-- Information provided follows --

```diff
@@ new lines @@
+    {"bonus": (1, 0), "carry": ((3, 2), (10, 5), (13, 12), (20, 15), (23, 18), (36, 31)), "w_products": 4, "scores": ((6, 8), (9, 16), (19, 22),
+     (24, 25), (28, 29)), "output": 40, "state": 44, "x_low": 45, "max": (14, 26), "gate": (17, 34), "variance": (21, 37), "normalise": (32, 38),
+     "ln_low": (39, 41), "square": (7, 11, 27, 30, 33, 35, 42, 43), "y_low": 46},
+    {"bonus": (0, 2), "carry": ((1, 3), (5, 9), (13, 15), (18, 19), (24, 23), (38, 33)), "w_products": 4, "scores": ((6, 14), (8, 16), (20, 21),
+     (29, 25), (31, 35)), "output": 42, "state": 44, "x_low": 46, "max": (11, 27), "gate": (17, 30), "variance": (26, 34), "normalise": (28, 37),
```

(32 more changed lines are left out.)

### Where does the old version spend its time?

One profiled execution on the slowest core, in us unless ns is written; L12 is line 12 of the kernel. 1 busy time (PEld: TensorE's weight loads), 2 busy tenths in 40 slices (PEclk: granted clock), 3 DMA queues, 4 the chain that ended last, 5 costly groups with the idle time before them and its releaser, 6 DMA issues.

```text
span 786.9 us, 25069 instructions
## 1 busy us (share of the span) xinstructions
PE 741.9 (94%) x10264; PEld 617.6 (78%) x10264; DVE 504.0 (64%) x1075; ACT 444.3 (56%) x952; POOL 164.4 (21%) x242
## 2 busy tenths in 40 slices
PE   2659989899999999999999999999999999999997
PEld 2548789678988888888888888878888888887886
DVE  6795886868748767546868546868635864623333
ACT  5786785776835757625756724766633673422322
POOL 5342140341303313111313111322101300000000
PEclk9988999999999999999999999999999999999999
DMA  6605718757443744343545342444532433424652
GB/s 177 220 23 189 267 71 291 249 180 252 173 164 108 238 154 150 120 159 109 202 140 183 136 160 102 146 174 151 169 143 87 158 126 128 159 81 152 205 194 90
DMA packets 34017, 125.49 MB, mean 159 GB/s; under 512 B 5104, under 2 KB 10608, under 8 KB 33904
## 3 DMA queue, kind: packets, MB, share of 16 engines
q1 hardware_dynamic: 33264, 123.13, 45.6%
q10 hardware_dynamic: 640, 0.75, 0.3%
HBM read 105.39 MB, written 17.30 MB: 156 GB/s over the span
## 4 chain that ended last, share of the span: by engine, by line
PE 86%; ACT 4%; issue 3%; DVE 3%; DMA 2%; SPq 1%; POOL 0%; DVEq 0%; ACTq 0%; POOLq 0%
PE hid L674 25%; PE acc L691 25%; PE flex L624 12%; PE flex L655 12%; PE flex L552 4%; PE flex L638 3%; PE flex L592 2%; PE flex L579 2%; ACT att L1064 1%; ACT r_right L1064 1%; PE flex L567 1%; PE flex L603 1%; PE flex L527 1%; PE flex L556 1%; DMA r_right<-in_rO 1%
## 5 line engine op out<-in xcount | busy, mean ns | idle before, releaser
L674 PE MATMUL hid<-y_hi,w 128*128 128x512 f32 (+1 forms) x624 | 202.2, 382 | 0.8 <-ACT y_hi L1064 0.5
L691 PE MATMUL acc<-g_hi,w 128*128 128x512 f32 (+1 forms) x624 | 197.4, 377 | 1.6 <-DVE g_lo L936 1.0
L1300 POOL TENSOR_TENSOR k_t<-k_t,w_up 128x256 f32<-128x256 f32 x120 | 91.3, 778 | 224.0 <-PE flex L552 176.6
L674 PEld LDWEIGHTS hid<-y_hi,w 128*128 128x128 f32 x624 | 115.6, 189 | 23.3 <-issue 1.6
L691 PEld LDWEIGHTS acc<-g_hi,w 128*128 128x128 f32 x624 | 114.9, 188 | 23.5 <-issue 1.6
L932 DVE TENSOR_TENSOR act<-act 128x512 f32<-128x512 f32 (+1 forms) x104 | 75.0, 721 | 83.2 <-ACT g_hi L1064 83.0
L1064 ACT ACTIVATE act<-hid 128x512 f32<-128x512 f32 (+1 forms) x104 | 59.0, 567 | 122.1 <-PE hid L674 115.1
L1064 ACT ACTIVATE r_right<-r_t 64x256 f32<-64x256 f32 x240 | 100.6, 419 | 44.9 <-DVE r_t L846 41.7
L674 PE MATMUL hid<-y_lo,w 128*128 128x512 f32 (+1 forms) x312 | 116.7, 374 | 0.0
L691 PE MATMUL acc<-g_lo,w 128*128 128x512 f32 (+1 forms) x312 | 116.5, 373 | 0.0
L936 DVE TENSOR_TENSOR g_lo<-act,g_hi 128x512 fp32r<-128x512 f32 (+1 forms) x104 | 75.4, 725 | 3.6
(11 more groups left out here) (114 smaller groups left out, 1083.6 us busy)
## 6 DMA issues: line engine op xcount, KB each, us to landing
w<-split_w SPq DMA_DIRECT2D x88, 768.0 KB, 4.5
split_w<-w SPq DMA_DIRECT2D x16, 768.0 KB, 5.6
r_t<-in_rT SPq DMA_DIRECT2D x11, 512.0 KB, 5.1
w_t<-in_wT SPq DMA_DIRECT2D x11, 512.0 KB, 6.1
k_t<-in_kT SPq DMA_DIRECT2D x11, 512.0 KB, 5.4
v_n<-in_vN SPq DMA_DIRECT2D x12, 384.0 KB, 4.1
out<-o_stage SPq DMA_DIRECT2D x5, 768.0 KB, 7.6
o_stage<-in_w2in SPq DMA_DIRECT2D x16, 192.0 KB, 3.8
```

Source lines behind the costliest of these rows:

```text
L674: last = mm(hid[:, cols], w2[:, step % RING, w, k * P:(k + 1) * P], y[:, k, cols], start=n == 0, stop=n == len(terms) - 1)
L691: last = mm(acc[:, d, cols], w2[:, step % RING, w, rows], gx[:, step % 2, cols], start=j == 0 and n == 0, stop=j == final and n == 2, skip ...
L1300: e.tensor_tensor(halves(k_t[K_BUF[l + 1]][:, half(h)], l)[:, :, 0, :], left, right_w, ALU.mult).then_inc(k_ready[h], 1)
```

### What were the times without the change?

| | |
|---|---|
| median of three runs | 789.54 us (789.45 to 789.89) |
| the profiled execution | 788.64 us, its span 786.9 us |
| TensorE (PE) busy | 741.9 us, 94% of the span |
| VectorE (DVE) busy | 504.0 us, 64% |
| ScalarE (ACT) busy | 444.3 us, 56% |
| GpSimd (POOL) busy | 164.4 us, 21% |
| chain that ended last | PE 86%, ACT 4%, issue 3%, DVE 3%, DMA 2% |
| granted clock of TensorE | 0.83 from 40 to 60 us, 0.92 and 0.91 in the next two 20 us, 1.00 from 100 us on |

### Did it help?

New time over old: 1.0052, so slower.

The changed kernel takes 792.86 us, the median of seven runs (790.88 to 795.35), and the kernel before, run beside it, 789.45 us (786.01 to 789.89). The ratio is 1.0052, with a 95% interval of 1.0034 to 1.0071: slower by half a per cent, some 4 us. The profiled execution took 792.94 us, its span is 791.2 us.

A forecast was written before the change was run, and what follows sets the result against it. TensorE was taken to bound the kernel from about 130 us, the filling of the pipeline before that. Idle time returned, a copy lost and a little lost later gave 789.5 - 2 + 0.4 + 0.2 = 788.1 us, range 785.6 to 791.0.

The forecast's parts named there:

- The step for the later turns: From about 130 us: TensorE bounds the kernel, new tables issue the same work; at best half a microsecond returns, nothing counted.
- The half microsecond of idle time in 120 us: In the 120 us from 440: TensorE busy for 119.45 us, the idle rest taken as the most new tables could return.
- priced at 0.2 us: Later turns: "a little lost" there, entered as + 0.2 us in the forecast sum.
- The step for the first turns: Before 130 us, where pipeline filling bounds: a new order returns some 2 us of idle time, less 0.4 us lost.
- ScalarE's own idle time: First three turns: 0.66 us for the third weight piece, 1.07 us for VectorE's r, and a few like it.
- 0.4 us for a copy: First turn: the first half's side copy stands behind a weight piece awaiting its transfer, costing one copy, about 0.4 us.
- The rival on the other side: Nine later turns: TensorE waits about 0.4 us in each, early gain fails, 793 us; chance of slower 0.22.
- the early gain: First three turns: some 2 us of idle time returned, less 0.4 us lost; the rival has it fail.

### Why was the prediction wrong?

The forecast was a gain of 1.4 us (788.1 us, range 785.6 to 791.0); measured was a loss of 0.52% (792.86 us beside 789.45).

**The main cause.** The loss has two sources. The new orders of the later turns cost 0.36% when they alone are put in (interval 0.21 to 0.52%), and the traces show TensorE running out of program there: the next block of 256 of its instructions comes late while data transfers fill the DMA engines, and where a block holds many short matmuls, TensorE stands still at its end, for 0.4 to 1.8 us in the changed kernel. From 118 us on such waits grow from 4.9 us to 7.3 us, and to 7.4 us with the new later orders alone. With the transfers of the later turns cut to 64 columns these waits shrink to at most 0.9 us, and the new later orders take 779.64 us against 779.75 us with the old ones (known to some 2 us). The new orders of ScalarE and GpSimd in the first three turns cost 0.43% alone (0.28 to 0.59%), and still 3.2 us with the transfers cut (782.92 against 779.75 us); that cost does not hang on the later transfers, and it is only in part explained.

-- Information provided concluded --

* [Problem description] Only the lines above starting at the line that holds "The forecast's parts" and ending at the line that holds "- priced at" are to be repeated, exactly and in full.

* [Result]
The forecast's parts named there:

- The step for the later turns: From about 130 us: TensorE bounds the kernel, new tables issue the same work; at best half a microsecond returns, nothing counted.
- The half microsecond of idle time in 120 us: In the 120 us from 440: TensorE busy for 119.45 us, the idle rest taken as the most new tables could return.
- priced at 0.2 us: Later turns: "a little lost" there, entered as + 0.2 us in the forecast sum.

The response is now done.